Stability and Robustness: The variance of DPSO-GA results is 95.7% lower than DPSO and 79.9% lower than GA. Similarly, its standard deviation is drastically reduced by 79.3% and 55.2% compared to DPSO and GA, respectively. This signifies remarkably lower result dispersion and higher run-to-run consistency.
Reliability: The width of the 95% confidence interval for the mean fitness of DPSO-GA is only 20.7% of DPSO’s and 44.8% of GA’s, reflecting a much more precise and reliable performance estimate.
In summary, the DPSO-GA hybrid algorithm successfully achieves a dual optimization of “precision-stability.” It overcomes the poor solution quality and high variability of standard DPSO while also mitigating the performance fluctuations associated with GA. This makes it particularly suitable for solving the complex, constrained task allocation problems inherent to swarms of UAV drones.
4. Conclusion
This paper addressed the challenging problem of task allocation for reconnaissance-strike integrated UAV drones swarms under realistic operational constraints. A detailed mathematical model was formulated, incorporating target prioritization, resource limitations, and crucially, the temporal dependency between reconnaissance and strike actions. To solve this model effectively, a novel hybrid DPSO-GA optimization algorithm was proposed. Its key innovations include a two-layer particle encoding scheme that naturally represents complex multi-drone, multi-task mappings, a discrete update mechanism blending mutation and crossover operators from GA with the guided search of PSO, and adaptive parameter tuning strategies for inertia weight and learning factors.

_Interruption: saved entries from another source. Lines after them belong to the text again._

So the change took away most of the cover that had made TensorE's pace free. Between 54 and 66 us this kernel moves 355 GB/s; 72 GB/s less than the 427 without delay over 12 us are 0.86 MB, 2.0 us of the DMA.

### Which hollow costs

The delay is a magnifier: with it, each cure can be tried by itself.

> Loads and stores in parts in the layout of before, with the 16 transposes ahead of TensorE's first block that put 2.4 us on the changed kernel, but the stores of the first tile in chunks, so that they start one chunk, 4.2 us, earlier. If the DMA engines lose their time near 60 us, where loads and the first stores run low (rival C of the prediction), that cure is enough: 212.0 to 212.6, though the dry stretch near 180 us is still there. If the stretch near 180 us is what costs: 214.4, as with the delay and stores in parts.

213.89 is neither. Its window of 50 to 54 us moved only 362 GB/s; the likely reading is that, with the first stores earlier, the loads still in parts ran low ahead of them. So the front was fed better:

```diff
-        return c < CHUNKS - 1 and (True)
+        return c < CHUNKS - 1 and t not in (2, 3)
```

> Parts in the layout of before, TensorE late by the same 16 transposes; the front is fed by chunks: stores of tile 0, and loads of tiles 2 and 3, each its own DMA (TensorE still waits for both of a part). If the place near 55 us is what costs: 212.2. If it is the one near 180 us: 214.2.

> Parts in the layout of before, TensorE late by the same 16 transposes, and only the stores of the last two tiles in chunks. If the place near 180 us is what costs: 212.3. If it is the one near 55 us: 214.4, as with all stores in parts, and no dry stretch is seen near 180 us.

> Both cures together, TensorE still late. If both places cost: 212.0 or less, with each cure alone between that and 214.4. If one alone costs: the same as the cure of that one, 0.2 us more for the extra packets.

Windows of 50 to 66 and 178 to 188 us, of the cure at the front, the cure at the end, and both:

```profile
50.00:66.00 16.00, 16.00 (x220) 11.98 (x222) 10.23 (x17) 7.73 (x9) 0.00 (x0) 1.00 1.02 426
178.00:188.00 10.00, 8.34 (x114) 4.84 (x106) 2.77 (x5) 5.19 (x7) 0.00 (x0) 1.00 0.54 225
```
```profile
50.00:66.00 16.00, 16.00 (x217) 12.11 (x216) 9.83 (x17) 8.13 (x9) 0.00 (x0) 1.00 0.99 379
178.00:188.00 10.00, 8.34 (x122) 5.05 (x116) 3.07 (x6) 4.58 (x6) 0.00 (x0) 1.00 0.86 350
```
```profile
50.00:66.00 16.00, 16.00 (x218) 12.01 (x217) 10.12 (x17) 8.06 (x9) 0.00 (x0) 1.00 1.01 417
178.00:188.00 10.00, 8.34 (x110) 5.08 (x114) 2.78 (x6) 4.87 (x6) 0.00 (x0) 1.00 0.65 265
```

Simulation results confirm that the algorithm can generate feasible and efficient allocation plans that satisfy all hard constraints. More importantly, comparative statistical analysis against standard DPSO and GA algorithms demonstrates that the DPSO-GA hybrid achieves significantly superior performance in terms of convergence accuracy, solution stability, and operational reliability. It provides a robust and effective methodological reference for solving multi-objective, multi-constraint task planning problems in the context of intelligent UAV drones swarm operations. Future work may involve extending the model to handle dynamic target appearances, heterogeneous drone capabilities, and more sophisticated path planning integration under threat environments.